宮本浩次 / 縦横無尽

 宮本浩次の2ndソロアルバム。「独歩。」のあろカバーアルバムの「ROMANCE」を出し、そして今作の「縦横無尽」となります。

 最初の印象としては、楽曲がバラエティに富んでいた「独歩。」に比べるとスタンダードなロック寄りで、そんなにちゃんと聴いているわけではないですけどエレファントカシマシに近い感じですかね。

 

 でも、やはり宮本浩次の歌唱力というのは際立っていて、単純に音程が自由自在に合わせられるだけではなく、声の太さも自由自在に変えられる。
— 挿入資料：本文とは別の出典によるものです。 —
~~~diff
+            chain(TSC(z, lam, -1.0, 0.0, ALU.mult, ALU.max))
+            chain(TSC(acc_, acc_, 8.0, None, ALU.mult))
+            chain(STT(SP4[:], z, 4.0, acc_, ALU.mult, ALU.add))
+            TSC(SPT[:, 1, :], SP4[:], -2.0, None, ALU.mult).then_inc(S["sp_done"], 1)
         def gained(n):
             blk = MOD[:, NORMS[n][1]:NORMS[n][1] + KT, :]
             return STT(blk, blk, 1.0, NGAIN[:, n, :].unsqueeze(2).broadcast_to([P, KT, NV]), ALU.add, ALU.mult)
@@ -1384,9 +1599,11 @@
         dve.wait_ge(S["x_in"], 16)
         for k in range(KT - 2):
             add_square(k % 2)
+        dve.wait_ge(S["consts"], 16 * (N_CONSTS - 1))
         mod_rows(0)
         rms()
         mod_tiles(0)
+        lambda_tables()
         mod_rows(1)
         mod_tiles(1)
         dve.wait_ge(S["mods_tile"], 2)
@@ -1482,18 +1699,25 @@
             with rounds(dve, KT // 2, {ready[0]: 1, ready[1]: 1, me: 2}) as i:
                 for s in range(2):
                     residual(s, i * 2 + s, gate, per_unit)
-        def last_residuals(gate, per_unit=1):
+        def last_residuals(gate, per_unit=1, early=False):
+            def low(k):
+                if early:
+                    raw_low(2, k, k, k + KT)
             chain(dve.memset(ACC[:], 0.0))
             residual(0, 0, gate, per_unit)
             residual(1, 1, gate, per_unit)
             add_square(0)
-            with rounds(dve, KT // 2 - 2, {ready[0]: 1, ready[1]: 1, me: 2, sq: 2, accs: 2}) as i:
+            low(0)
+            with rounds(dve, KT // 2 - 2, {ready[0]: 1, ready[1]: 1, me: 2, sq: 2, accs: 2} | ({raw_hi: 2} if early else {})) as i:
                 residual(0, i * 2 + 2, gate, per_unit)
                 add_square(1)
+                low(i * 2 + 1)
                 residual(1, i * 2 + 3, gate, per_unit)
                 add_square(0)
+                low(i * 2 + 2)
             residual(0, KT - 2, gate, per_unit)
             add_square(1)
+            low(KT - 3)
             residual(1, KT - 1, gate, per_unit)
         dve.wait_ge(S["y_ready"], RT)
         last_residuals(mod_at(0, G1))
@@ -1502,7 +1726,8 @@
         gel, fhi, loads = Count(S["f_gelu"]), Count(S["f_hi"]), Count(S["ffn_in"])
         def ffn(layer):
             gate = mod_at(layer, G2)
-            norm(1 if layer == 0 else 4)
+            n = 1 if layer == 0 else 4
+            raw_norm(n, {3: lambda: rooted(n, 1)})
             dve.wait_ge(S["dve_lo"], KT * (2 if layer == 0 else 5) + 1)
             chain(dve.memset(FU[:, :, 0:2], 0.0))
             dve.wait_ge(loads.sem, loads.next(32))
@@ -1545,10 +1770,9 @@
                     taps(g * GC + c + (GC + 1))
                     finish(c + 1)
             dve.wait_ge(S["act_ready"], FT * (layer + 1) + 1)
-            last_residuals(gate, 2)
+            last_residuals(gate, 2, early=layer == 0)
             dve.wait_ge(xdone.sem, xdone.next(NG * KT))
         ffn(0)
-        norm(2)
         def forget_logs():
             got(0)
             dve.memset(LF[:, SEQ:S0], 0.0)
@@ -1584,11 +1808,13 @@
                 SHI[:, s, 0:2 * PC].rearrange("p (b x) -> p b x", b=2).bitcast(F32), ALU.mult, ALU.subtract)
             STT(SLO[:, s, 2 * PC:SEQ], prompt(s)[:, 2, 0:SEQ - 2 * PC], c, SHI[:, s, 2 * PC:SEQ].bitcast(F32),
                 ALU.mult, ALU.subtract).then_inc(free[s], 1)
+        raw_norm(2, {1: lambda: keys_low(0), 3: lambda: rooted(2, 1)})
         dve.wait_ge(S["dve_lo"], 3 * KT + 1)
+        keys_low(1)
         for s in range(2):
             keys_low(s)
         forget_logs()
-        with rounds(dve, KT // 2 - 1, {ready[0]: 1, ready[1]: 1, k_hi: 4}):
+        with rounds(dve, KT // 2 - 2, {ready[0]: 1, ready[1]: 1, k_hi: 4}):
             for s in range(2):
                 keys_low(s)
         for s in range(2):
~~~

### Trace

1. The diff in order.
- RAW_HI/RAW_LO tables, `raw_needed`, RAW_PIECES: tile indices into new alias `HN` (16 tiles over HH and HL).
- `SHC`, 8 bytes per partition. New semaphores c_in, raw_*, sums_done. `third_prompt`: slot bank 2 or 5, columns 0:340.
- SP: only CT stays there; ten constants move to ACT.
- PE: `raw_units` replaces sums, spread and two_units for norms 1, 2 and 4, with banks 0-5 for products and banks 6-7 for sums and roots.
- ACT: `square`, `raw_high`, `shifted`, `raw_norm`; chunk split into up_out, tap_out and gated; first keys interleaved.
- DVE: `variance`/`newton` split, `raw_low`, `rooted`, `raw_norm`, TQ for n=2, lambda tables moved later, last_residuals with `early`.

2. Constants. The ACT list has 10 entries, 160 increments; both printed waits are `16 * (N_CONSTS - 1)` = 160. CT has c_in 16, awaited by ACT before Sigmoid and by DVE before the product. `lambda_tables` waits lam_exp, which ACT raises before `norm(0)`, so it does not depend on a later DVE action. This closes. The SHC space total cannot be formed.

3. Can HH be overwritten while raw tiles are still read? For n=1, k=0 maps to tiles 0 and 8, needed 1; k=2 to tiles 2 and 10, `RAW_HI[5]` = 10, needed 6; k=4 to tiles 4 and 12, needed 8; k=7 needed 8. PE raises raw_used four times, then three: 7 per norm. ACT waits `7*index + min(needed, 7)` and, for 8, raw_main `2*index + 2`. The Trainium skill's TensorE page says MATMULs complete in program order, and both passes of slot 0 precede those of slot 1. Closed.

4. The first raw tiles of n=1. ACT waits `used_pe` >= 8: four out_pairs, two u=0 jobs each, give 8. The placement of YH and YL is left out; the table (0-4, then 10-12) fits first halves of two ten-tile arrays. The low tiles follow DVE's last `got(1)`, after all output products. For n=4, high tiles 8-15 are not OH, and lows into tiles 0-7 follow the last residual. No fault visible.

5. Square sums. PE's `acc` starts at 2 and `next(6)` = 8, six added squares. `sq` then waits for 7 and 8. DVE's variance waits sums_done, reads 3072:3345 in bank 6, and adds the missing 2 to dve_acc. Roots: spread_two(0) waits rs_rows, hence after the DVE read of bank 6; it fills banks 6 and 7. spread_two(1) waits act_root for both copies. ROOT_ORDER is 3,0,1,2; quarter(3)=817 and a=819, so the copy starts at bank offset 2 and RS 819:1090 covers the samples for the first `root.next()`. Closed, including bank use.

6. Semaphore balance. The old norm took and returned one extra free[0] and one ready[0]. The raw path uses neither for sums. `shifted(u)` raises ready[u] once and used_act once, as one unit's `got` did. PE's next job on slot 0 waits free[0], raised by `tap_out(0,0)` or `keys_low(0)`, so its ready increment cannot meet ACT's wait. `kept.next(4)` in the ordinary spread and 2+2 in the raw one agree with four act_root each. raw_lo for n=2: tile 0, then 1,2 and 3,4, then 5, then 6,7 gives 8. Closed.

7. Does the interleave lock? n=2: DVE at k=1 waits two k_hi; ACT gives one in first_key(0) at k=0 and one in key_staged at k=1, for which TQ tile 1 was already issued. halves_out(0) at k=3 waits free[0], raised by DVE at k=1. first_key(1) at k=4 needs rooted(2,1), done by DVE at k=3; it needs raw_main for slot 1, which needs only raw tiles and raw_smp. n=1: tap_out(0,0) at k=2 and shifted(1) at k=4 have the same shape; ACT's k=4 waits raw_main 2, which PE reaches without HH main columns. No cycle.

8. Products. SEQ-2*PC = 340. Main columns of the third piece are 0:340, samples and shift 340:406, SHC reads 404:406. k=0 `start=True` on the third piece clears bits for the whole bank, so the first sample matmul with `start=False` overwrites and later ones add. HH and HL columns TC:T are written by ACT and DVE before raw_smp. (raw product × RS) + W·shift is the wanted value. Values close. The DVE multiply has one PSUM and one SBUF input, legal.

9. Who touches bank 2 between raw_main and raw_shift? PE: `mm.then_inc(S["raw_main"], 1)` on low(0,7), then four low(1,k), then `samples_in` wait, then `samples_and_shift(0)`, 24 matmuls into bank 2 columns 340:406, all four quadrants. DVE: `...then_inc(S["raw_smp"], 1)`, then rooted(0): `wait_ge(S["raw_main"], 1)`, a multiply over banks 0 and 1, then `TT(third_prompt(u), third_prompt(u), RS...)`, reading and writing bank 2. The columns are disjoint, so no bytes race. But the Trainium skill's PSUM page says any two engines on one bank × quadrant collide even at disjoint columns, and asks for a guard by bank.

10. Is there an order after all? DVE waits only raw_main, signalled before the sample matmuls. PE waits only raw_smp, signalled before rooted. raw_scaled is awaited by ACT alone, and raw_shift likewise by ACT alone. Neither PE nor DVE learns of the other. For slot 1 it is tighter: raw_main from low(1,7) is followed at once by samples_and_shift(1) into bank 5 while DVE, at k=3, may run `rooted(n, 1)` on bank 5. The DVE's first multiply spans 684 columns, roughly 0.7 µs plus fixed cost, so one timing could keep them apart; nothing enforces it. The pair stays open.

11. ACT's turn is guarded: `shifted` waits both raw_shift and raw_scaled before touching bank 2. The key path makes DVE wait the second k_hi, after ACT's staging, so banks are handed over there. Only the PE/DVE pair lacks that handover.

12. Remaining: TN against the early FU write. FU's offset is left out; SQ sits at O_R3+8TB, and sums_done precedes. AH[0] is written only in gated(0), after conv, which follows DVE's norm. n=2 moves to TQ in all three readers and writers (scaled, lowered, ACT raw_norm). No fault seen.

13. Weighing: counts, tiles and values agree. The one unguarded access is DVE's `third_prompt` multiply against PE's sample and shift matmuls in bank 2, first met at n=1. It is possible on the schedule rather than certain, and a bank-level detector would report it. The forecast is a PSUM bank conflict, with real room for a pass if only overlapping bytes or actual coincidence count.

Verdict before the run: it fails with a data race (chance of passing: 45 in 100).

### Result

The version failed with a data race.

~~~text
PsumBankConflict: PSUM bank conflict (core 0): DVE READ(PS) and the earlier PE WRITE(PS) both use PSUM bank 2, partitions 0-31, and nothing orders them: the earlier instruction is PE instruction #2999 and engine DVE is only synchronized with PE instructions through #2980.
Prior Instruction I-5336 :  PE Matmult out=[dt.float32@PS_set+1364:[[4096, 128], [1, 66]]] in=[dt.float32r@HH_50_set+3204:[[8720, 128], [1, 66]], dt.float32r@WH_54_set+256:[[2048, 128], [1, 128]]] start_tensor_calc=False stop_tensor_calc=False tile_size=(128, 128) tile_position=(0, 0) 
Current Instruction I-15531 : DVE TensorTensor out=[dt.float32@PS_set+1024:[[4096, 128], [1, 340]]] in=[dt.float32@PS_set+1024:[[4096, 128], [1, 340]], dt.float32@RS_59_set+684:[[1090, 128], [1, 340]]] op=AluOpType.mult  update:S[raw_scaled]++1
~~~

 唯一のカバー曲である柏原芳恵の"春なのに"でも、出だしは女性的な細さを持った声で歌い出し、そしてサビの♪春なのに〜♪で太い声にいくという普通の歌手ではできないような歌い方をしている。

 つづく桜井和寿とのデュエット曲である"東京協奏曲"でも、やはり宮本浩次の声の太さは際立っていて存在感では勝っている。

 

 個人的にはその歌唱の可能性を広げた前作の楽曲、例えば、演歌っぽい"冬の花"とかが好きなので、ロック寄りの曲よりは歌謡曲っぽい"十六夜の月"(この曲はアレンジがすごく小林武史っぽい)とか、宮本浩次の緩急が聞いた歌い方が気持ちいい"rain -愛だけを信じて-"とか、最後の太い声の伸びが良いラストの"P.S. I love you"とかが、今回のアルバムの中では好みです。

 「独歩。」に引き続き圧倒的な名曲のようなものはないかもしれませんが、歌の上手さが引き起こす「聴かせる力」を感じさせるアルバムですね。